For nearly eight years, I’ve had the good fortune to be in a writing group with two other published authors. We meet every month for three hours to discuss work and careers, and to give each other support. We’ve developed as writers and during that time we’ve all published second novels and made a significant dent in a third manuscript.
In that time, these are three things I’ve learned.
1. Free editing is good
When I decided to write my first novel, I had no skills and decided I’d better get some, fast. I enrolled in writing workshops, mostly for the lessons of the instructors, but benefited more than I expected to from his edits, as well as those of my fellow classmates. I completed the first draft of my first novel that way, moving from one workshop to the next, writing and rewriting eight pages at a time. I also sent my finished manuscript to a professional editor, but it would not have been ready even for that, had it not been for those first impressions from fellow students. Writing students are not all great writers, but some of them are great editors, and all of them are readers. As my father taught me, the reader is never wrong.
When The Featherbed was published, and I began working on A Sharp Intake of Breath, my publisher introduced me to Elizabeth Ruth and Sally Cooper, whose first novels were published in each of the two seasons ahead of me. Our group was born.
These days, the cost of professional editing is more and more being pushed down to authors. We feel pressure to pay for editors before submitting manuscripts, selling manuscripts that are nearly print-ready. In this climate, a source of free editing is even more crucial, and not just because it saves us from depleting the dozens of dollars we have made from the sales of our previous works.
My writing group gives me early feedback on plot and character, before I invest too much time and effort on a story that is unlikely to work in the long run. They correct embarrassing grammar mistakes that I know I should have caught, ones that, sadly, even professional editors are sometimes missing.

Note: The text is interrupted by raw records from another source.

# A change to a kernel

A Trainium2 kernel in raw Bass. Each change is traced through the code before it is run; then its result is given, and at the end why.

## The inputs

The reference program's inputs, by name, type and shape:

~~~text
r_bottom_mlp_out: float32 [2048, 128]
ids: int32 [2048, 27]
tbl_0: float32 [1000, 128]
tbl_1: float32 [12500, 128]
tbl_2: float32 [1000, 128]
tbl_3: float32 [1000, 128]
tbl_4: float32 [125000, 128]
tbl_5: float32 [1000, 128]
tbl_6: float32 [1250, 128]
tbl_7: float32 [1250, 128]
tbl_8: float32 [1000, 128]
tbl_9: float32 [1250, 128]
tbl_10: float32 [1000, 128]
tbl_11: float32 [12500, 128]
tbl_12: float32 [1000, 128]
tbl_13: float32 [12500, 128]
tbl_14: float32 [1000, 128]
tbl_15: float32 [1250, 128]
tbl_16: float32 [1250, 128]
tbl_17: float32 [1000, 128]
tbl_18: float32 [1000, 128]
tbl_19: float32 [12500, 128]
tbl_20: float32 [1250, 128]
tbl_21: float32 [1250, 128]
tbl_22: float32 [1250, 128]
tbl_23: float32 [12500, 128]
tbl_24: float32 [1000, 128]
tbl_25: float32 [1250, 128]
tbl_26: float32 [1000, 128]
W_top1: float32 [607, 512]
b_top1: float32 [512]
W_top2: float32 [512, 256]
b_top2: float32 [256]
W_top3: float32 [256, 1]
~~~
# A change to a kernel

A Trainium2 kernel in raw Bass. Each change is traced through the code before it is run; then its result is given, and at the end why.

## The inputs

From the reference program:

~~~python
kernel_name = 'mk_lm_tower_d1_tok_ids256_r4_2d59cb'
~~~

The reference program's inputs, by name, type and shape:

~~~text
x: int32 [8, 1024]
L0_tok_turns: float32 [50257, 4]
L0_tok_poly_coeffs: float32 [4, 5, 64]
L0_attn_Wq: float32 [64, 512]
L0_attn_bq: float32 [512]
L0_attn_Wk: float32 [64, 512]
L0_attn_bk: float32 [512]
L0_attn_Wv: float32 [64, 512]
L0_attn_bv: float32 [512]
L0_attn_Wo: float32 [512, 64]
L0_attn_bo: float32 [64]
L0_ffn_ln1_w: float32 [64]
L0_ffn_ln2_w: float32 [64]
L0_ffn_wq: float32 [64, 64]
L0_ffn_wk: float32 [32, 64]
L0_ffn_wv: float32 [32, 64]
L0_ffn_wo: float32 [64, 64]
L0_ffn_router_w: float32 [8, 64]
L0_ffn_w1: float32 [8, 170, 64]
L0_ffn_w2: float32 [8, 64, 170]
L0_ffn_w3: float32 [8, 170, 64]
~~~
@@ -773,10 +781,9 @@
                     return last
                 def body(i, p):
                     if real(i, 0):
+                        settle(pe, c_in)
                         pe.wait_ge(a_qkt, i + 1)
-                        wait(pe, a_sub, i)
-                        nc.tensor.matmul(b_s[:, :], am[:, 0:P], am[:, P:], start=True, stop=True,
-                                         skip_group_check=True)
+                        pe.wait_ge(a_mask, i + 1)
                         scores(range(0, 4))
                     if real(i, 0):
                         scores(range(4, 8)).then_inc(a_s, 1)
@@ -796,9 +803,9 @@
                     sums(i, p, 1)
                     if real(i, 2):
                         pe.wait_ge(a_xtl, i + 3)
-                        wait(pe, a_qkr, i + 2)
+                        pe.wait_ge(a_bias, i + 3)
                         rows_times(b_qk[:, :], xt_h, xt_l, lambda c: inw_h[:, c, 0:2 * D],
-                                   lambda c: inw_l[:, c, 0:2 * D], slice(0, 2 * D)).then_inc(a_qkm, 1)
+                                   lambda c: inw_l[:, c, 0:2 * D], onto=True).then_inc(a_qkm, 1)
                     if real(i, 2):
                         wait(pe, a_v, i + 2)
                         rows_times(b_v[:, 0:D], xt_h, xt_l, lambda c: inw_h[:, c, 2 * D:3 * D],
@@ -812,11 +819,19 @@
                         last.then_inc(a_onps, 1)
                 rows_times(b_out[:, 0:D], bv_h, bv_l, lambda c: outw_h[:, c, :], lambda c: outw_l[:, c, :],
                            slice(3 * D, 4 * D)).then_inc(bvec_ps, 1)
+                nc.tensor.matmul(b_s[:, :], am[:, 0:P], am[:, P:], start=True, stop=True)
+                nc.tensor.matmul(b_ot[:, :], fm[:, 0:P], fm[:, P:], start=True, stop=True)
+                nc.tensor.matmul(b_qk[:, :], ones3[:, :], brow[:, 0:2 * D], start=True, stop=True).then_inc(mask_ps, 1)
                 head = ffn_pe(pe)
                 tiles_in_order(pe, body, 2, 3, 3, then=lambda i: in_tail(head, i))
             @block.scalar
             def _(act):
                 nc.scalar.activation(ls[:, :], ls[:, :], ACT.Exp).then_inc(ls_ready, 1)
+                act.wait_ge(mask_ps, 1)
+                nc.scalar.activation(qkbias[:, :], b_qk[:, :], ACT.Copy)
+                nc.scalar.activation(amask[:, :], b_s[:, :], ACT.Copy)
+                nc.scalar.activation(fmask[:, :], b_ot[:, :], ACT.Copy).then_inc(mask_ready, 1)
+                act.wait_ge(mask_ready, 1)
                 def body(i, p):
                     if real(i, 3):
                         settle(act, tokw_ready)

Being edited is hard but it has become easier as I’ve gained confidence. And, as my hide has thickened, praise doled out liberally from my colleagues helps soothes the dry cracks. But editing their work is harder still. Our lives are rushed. I read my colleagues’ work too quickly during an hour stolen from a full and busy life. I try to give insightful comments that go beyond the critique of a particular word, or the striking out of an extraneous sentence. I always, always feel I am getting the better part of the bargain. I can only hope they feel the same way.

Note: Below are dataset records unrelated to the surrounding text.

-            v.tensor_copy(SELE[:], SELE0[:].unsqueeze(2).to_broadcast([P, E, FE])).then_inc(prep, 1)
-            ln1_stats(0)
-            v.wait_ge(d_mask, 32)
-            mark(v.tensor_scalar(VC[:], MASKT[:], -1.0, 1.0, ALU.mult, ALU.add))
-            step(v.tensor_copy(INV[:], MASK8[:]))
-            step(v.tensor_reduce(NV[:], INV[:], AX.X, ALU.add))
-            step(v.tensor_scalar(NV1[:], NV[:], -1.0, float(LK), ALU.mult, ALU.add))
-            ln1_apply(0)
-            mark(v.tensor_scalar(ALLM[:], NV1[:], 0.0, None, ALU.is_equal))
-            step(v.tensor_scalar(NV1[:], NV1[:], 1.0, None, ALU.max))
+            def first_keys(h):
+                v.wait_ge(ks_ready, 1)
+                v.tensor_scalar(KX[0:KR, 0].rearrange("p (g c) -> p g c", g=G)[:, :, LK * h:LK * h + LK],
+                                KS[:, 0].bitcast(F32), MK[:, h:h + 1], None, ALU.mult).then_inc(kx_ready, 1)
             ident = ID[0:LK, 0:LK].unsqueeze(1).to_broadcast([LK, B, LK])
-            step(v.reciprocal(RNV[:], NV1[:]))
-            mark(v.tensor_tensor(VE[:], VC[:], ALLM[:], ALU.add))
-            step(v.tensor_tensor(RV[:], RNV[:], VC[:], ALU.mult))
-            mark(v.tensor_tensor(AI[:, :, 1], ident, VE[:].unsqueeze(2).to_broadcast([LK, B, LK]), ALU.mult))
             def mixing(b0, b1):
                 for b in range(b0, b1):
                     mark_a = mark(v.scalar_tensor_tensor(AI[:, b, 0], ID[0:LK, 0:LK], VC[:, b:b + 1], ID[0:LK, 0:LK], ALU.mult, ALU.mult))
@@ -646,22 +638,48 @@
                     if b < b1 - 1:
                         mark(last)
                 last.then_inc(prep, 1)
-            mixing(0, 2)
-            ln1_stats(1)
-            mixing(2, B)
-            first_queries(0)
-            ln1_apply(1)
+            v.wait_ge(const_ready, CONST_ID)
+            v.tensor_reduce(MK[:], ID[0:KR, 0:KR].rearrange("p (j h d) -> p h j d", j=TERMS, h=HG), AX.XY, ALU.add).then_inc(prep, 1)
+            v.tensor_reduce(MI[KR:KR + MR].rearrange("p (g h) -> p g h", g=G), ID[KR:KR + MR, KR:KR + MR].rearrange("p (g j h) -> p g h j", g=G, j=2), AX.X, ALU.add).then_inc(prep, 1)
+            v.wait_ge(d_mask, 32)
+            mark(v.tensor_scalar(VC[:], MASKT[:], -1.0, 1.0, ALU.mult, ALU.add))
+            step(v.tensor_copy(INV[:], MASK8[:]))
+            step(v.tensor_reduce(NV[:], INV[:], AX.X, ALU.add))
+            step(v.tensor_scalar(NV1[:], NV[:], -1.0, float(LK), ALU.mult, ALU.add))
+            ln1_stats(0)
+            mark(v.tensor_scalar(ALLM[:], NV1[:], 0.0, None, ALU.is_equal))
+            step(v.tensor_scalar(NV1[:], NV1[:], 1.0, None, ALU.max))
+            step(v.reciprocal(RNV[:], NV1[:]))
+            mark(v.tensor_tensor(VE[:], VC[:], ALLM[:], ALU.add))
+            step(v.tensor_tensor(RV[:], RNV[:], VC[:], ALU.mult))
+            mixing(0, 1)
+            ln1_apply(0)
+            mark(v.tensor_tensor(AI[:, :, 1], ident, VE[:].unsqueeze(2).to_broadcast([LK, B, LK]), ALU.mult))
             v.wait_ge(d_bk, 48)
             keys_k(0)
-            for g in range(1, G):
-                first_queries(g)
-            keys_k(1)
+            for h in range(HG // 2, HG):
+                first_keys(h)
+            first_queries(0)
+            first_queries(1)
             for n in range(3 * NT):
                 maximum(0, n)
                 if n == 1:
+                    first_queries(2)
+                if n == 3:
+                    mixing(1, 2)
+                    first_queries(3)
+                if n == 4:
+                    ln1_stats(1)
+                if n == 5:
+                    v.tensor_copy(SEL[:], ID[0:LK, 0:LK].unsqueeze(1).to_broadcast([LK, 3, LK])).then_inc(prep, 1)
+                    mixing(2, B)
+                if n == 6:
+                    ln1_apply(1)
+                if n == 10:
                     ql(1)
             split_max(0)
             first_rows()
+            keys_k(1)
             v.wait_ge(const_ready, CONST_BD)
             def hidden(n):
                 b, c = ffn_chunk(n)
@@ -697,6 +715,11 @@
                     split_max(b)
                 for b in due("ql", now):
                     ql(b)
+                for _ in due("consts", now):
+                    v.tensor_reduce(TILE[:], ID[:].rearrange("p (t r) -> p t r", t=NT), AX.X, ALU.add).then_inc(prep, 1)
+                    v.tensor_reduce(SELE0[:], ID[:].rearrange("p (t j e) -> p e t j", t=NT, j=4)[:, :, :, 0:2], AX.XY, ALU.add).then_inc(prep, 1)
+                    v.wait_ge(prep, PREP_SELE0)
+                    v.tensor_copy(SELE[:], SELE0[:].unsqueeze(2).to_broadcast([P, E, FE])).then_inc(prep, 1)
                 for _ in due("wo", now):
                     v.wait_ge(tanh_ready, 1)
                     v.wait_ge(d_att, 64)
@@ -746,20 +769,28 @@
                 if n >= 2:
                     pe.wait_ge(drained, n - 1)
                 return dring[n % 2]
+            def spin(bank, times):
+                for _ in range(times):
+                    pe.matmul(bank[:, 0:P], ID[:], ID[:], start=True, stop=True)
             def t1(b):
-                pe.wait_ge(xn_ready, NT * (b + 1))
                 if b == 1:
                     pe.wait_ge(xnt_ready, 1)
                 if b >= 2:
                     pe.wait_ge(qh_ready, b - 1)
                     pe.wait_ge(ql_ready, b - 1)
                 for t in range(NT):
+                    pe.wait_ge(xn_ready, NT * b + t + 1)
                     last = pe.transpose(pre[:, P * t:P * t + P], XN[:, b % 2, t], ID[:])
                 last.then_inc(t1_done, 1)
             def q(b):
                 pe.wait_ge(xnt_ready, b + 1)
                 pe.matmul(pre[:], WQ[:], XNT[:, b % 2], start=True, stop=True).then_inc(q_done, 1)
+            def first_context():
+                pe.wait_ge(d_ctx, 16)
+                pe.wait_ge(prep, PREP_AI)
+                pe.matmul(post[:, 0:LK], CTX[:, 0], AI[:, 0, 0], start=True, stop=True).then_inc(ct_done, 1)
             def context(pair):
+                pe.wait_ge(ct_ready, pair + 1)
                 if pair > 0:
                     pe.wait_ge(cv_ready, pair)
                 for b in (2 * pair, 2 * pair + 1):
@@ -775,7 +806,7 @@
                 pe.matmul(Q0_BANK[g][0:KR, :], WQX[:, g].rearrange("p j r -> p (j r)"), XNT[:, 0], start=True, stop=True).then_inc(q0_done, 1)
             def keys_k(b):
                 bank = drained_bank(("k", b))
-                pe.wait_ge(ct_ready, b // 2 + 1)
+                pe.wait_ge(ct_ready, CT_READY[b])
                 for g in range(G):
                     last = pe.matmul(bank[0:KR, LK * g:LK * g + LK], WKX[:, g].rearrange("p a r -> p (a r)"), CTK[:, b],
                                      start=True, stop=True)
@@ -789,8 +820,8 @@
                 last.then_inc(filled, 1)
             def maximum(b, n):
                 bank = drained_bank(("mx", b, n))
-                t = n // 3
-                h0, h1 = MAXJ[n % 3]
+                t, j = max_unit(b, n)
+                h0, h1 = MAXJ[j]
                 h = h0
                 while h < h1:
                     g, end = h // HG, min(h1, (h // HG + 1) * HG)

2. If we’d had more time we’d have held shorter meetings
Pascal’s famous quote about the difficulty with writing a short letter reminds us that good editing takes time, and makes for tighter text, but Pascal’s main point is often missed. It isn’t simply time that is needed, but focused time, time spent with an editor’s eye.
Our writing group wants time for everything but we don’t have it. We want time to discuss the industry, the writing process, the promotion of our published works, new writing, and as important as any of those things, time to socialize and catch up.
Our meetings are painfully scheduled months in advance, a difficult negotiation among people with second, more reliably remunerative work, with partners, children, friends, and travel. One of us lives in Hamilton now, the other two in Toronto. Somebody always has to be commuting an hour to ninety minutes. Until recently, we thought these were the reasons we found it hard to contain ourselves to our three hours.
Not so – it turns out our problem was mainly poor editing. We needed to adapt Pascal’s advice, treating our group as the letter in his famous quote. Our meetings had little structure and our pacing was off. Some paragraphs needed to be struck and perhaps saved for another chapter. Each chapter didn’t need three protagonists. We could choose one each month, while the other storylines were paused, to be picked up later. If reading and editing new work has too often taken a backseat to other topics, we needed to remember the crucial rule: show, don’t tell. Finally, if producing new writing advances the plot of our collective story, social time is its character development. We now schedule time for that too, devoting whole gatherings to it, in a restaurant over a good meal. Without it, we’ll stop caring what happens next.
3. You have to ride the changes, adjusting course when necessary
In our group, we’re primarily novelists and as such we publish only every three to five years, surfacing into the literary world for six to twelve months to hustle new work. During this time, we experience either praise or harsh critique, usually both, but we feel once again like we belong. In between, while we’re producing new work, we recede into literary exile. Meanwhile, we write, and occasionally, painfully, we don’t. When we complete a novel, we anxiously wait for it to sell.
These literary seasons pass against the backdrop of our others lives, which are punctuated by events that propel the writing process forward, delay it, or completely interrupt it. We move. Partners come into our lives, or relationships end. Loved ones die, we have financial crises. Children are born. We become distracted, overwhelmed, pull back and eventually, because we want it badly enough in spite of everything, we re-engage.
In the eight years our group has been meeting, our lives have changed dramatically. At times, it’s hard to continue meeting but we keep at it. Last year, a confluence of stresses in each of our lives led us to the difficult decision to go on six-month hiatus. We didn’t disband. We used the time to re-examine our purpose, focus, structure, even our membership. I couldn’t imagine not being part of the group, said Sally, when we reconvened. We’ve changed our name, and we’re imagining new possibilities. Our story is still evolving. This is only chapter two.